Records to use
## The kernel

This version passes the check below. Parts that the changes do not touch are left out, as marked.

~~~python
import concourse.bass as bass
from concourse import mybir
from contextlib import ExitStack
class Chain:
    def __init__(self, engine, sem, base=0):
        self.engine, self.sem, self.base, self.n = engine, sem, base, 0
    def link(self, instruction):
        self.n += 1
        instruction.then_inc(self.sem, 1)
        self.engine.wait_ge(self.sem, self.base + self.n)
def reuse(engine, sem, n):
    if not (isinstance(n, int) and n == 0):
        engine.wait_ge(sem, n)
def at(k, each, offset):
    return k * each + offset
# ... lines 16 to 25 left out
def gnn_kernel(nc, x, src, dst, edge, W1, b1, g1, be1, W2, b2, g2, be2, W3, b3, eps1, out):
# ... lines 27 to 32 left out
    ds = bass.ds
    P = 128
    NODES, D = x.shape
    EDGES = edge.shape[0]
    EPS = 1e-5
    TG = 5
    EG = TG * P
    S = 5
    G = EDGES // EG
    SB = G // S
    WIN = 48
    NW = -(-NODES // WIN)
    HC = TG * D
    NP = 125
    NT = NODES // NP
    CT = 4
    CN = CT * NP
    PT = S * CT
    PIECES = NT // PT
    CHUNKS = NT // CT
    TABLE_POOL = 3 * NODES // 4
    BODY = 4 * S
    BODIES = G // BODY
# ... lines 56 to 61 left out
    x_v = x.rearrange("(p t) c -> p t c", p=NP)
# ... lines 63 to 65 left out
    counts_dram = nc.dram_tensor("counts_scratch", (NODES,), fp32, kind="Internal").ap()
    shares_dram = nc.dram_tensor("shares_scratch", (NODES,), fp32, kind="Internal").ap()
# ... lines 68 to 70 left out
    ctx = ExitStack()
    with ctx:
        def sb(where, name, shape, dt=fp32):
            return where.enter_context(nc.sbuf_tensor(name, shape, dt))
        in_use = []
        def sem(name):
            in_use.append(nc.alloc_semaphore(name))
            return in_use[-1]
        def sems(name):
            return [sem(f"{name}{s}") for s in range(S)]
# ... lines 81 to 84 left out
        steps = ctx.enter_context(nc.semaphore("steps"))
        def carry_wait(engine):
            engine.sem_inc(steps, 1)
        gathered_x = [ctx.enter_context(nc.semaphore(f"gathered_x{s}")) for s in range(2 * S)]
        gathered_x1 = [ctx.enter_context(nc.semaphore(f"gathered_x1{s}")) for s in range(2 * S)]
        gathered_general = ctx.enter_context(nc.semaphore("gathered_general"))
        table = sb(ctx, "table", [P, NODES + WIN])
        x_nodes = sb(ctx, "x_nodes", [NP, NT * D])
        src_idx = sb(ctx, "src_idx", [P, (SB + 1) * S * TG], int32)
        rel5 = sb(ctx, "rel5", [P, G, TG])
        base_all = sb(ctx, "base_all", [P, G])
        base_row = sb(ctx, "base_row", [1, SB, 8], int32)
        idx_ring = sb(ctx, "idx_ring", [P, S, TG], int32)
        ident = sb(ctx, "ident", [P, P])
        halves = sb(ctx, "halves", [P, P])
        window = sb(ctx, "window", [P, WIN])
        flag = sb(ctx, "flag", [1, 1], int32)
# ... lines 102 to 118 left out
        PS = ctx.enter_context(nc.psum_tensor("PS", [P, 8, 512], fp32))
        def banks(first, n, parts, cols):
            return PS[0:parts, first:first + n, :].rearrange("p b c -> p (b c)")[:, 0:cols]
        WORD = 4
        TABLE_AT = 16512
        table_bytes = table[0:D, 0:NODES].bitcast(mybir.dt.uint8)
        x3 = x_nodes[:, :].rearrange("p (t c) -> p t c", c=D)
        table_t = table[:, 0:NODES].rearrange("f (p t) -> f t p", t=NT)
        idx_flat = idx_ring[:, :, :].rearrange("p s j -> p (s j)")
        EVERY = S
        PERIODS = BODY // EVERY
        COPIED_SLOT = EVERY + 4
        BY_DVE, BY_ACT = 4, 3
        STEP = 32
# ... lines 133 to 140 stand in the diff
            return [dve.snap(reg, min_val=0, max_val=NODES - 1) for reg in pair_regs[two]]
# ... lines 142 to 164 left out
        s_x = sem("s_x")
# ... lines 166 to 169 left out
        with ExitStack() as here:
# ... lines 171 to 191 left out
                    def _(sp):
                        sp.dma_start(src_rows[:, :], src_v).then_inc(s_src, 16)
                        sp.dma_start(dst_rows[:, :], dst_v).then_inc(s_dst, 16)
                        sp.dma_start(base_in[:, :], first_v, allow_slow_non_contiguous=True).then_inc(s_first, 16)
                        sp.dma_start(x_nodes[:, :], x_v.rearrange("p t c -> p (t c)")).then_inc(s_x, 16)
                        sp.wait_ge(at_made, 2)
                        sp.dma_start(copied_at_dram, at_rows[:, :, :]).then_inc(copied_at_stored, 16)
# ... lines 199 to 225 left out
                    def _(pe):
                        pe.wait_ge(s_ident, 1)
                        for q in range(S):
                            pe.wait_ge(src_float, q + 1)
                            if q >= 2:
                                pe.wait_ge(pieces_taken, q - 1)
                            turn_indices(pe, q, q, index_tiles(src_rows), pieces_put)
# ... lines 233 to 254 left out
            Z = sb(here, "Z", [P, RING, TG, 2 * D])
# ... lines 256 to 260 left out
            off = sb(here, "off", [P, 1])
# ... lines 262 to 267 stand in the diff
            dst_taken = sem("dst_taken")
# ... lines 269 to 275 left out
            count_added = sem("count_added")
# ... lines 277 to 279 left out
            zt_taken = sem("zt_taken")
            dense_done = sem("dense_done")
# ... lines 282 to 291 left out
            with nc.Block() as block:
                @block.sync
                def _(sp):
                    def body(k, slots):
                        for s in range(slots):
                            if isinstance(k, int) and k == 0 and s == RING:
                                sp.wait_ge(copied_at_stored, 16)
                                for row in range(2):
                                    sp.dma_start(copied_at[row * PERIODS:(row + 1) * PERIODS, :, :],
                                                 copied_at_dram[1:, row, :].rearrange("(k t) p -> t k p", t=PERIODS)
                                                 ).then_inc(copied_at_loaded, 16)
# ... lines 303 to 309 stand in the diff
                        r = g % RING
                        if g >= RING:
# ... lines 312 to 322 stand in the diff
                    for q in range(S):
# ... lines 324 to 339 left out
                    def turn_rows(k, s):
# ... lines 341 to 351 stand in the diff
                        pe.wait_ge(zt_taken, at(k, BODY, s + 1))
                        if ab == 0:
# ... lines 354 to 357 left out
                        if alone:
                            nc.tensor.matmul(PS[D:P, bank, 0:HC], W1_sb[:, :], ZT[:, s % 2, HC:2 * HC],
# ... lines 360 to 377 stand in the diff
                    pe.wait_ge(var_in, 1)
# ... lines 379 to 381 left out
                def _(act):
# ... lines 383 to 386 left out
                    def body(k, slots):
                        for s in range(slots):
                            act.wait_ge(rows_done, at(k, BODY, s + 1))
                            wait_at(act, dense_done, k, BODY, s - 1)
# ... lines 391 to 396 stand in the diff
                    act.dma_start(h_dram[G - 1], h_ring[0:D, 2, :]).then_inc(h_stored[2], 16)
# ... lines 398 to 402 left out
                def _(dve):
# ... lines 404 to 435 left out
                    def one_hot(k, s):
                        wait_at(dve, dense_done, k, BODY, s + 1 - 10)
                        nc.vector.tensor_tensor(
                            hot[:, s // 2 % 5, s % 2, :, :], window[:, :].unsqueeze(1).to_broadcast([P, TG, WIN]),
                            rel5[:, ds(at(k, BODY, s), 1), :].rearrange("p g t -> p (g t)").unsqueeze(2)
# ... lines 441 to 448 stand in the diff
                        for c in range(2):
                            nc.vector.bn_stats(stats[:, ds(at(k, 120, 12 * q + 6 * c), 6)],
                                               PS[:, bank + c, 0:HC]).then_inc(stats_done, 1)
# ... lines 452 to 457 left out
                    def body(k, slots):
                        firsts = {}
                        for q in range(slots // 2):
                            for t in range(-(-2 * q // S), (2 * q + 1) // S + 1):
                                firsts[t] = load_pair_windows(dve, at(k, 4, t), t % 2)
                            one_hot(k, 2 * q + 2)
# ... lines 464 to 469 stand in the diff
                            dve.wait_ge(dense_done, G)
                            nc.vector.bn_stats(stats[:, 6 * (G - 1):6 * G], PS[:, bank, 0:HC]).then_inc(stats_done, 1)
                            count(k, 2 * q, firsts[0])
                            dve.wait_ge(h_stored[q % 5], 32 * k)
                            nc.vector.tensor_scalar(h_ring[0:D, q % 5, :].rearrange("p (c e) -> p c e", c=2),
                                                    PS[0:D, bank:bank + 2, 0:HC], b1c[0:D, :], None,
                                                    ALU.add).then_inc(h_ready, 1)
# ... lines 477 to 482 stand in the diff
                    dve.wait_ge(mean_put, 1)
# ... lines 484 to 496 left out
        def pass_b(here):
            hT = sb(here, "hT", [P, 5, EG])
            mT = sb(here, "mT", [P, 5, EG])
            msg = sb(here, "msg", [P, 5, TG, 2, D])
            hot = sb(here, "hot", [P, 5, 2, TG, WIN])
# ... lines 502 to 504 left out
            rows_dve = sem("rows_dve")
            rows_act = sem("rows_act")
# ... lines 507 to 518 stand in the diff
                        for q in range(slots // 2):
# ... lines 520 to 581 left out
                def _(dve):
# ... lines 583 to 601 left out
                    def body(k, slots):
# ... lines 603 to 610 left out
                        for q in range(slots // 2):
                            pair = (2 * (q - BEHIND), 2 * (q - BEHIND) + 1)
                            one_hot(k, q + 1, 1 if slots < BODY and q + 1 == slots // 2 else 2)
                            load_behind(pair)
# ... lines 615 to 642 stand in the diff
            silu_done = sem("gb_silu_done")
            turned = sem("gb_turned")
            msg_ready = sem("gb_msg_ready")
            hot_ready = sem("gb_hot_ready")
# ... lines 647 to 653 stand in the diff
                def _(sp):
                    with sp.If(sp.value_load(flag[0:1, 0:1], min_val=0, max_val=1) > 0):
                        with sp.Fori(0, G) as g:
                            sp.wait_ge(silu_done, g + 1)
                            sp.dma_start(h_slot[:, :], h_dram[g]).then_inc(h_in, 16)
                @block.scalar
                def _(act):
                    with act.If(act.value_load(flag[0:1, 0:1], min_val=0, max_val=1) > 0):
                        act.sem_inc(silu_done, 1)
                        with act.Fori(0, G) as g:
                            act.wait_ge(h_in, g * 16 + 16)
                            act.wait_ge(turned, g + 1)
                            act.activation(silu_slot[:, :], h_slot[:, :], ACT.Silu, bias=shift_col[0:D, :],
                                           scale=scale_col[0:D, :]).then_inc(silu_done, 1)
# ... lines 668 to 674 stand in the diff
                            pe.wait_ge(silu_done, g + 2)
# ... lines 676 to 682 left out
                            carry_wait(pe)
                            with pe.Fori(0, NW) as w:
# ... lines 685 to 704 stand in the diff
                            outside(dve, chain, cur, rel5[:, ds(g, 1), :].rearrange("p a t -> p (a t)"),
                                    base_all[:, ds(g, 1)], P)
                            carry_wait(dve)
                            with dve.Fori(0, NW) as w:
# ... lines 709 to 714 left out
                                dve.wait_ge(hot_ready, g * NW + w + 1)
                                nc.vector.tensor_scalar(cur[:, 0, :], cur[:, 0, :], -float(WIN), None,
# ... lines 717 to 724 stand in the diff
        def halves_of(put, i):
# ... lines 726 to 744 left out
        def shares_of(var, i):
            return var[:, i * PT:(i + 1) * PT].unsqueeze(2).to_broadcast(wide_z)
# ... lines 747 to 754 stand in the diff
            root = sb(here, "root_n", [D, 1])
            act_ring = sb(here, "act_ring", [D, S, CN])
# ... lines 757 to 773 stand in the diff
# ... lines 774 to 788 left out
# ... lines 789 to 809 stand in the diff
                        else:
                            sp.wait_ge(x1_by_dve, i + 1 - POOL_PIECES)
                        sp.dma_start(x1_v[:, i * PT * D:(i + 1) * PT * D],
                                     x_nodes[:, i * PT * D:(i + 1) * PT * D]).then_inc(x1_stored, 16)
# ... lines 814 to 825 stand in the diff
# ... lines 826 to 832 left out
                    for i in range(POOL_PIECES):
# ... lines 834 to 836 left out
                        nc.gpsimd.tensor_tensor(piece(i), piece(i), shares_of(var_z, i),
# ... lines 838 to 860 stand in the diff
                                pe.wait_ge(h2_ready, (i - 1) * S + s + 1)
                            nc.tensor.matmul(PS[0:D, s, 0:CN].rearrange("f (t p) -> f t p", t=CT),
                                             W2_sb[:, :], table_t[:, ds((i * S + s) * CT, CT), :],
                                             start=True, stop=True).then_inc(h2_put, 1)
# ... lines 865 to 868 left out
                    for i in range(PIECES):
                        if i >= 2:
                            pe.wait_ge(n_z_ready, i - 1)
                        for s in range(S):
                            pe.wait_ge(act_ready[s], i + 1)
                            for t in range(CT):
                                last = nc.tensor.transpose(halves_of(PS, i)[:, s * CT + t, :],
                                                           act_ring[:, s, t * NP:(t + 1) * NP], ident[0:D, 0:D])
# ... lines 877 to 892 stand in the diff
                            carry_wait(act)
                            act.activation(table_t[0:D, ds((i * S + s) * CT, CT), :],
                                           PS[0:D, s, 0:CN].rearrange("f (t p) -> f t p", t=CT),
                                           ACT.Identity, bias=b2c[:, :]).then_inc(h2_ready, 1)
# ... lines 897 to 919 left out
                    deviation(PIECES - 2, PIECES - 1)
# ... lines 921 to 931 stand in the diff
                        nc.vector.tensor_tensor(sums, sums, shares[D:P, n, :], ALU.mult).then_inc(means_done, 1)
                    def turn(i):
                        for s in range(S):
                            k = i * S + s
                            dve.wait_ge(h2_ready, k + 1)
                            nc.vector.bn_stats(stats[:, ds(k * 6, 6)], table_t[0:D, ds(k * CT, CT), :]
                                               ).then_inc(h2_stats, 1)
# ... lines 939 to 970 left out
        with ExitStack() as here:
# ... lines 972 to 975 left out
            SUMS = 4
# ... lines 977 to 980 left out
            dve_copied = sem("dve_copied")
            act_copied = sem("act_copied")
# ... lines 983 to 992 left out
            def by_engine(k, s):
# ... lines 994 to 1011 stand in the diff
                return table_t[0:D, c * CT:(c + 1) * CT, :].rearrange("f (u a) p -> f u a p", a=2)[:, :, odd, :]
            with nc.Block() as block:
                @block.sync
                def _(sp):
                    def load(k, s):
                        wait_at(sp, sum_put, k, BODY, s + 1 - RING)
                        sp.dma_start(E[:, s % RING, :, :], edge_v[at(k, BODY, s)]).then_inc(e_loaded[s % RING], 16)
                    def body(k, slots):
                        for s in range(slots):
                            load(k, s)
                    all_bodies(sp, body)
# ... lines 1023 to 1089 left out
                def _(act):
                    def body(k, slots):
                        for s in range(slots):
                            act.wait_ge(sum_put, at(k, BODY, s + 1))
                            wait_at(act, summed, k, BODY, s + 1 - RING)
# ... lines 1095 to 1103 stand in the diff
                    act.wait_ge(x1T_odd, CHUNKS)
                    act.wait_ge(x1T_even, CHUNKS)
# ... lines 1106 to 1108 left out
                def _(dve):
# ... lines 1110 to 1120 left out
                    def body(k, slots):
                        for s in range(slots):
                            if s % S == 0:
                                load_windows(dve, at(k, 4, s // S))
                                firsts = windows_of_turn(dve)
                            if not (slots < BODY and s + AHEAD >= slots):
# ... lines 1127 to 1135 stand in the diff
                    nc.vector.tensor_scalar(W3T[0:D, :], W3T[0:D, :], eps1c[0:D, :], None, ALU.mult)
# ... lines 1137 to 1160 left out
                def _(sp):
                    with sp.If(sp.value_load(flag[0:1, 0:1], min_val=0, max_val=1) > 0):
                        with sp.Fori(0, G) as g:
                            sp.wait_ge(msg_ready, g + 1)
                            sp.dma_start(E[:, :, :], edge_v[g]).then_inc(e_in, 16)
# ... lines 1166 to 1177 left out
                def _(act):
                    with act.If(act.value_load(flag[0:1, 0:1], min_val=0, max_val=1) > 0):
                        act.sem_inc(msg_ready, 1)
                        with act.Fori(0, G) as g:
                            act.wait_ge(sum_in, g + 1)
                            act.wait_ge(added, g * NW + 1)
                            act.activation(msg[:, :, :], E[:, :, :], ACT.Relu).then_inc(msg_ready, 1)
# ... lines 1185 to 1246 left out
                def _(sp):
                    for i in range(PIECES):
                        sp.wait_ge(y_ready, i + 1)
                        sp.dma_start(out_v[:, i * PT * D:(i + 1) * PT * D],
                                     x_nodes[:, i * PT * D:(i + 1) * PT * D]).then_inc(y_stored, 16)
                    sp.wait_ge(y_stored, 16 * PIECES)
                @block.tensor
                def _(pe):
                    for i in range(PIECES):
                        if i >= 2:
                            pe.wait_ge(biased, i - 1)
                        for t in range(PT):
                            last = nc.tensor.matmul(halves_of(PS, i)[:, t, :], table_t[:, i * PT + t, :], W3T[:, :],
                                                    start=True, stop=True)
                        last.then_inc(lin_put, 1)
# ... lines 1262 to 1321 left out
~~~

What is needed
For this exercise, find all lines in the records containing the word "EVERY" and copy them.

Reply to the exercise
        EVERY = S
        PERIODS = BODY // EVERY
        COPIED_SLOT = EVERY + 4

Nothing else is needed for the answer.